### Required work
Your answer is a copy of every line in the records where "sqrt" appears.

### Data
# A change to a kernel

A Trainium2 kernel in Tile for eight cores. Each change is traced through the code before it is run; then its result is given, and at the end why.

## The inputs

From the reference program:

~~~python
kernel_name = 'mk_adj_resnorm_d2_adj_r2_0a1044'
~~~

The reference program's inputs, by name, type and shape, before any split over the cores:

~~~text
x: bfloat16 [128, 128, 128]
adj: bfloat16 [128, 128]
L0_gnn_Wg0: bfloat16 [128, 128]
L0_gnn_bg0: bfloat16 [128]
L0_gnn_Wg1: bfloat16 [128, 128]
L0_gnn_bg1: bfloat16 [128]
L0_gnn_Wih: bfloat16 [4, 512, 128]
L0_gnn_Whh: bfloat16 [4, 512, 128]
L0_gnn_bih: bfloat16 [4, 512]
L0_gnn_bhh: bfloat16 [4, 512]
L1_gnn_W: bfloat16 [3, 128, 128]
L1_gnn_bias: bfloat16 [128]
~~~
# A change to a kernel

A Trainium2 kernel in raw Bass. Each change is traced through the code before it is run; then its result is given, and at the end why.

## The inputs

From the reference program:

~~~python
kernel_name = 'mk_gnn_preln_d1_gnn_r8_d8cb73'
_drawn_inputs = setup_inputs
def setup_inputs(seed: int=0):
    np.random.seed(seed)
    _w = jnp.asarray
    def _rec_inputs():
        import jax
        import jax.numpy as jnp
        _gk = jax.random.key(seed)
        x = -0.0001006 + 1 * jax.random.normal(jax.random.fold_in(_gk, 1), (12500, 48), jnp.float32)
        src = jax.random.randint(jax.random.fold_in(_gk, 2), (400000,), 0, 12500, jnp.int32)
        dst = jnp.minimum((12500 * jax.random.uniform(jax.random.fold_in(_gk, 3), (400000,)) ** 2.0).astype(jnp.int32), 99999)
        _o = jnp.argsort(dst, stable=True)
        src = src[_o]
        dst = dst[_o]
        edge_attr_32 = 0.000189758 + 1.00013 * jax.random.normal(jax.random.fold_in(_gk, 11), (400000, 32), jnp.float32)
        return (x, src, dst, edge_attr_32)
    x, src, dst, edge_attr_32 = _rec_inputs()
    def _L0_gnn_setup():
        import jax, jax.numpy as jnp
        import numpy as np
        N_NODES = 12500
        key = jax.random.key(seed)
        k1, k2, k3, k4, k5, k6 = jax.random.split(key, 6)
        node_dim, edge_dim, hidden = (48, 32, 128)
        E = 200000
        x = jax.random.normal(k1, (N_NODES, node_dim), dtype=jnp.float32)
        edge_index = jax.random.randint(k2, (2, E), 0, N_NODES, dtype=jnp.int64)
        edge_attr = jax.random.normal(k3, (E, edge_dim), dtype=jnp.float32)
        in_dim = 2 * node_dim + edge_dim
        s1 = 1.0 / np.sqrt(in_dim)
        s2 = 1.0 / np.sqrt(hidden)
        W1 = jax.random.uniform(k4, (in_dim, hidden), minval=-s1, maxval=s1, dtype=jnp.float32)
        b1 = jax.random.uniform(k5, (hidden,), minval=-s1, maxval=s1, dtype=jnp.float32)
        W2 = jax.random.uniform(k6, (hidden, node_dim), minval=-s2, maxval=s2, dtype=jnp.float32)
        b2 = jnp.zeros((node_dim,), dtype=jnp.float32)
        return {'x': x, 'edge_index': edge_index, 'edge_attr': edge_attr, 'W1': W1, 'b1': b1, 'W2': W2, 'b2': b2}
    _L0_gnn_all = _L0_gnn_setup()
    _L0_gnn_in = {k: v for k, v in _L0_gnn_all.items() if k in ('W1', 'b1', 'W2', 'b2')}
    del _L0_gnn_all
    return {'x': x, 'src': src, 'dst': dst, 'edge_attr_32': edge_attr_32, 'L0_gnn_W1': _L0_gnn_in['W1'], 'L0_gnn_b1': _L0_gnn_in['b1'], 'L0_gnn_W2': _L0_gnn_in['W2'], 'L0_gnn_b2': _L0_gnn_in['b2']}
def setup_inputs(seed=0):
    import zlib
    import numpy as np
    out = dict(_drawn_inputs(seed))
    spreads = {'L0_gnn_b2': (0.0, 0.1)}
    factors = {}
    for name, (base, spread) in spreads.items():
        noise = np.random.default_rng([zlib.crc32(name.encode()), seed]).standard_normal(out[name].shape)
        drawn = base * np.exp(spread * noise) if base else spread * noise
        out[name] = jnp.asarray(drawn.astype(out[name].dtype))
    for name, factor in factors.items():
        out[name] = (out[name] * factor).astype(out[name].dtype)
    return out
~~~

### Response box
        s1 = 1.0 / np.sqrt(in_dim)
        s2 = 1.0 / np.sqrt(hidden)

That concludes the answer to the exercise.